Aim of the exercise | Determine how many lines in the data below contain "granted" and write only that number.

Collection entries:
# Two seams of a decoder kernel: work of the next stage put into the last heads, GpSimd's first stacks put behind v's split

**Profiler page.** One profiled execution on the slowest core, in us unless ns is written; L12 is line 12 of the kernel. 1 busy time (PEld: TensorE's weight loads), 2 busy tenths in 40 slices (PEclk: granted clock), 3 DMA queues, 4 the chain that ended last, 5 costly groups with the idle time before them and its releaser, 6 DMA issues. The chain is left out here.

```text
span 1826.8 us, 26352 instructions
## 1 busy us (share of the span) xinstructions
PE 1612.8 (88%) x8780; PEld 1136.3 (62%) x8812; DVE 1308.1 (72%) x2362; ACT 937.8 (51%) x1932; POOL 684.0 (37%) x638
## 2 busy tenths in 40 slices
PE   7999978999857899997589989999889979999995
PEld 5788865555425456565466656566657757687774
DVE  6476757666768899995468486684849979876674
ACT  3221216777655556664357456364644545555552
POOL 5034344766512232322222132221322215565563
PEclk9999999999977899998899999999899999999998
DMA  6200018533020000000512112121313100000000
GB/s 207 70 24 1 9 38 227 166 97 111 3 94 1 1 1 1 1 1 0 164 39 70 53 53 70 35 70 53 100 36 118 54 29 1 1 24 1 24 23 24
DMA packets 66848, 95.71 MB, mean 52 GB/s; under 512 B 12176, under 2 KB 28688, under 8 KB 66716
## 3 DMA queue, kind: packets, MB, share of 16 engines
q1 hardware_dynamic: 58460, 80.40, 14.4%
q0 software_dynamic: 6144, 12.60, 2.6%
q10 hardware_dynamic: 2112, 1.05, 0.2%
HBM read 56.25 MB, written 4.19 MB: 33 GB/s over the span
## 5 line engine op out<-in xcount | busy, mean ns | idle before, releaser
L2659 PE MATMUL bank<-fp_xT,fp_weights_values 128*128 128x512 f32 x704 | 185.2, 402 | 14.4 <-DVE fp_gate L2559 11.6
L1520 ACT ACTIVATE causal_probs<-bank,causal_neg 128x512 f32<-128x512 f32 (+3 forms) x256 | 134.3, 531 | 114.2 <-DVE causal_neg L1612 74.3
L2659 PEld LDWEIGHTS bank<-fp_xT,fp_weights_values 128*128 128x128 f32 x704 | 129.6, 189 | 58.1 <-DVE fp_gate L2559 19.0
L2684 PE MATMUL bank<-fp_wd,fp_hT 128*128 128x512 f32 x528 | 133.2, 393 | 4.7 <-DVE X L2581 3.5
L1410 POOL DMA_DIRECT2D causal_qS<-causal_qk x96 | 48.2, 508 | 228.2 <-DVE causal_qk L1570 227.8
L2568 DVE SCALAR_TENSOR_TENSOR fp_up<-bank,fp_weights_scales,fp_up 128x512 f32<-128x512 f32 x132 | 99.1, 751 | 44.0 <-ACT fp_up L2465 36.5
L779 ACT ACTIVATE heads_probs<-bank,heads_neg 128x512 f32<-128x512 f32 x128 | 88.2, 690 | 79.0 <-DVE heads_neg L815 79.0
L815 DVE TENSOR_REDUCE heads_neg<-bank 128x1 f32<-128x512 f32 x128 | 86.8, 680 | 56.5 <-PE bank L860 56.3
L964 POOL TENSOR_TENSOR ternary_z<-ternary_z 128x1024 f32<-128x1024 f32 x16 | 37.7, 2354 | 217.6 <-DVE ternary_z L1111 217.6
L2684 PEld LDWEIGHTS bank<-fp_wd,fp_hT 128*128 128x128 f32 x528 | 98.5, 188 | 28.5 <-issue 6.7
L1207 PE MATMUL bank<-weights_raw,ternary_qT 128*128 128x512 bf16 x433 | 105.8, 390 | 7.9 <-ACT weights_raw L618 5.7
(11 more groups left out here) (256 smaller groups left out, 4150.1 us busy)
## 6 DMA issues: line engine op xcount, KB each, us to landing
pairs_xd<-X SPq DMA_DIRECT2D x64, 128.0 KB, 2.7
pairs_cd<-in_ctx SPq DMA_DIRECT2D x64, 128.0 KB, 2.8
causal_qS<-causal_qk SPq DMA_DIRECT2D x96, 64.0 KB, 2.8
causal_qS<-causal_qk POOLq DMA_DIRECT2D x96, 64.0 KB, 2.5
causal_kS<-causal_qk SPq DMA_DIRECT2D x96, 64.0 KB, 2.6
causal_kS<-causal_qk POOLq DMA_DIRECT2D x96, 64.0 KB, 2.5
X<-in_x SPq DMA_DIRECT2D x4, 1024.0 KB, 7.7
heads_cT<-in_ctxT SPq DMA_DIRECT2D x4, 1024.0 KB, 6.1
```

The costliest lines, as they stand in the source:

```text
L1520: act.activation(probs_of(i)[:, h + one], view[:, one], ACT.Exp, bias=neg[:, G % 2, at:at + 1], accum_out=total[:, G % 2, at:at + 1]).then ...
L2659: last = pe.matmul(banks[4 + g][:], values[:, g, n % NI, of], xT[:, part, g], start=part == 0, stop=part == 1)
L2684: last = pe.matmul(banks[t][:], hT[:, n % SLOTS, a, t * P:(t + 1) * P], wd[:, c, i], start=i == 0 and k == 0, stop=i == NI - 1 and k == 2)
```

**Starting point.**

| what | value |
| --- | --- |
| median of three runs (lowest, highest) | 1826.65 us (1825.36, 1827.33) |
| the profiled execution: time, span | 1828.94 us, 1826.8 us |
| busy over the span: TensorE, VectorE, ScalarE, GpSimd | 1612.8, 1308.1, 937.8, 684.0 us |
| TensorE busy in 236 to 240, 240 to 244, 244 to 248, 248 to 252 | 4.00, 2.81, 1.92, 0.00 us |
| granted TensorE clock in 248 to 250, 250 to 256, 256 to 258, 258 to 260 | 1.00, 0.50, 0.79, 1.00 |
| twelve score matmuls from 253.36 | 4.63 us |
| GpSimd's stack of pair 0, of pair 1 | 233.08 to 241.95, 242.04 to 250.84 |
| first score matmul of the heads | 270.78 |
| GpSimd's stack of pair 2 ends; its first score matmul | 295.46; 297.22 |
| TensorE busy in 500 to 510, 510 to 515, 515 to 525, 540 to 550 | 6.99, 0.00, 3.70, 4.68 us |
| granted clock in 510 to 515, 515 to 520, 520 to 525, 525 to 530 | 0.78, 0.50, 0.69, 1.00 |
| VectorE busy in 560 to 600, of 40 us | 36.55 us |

Response below | 3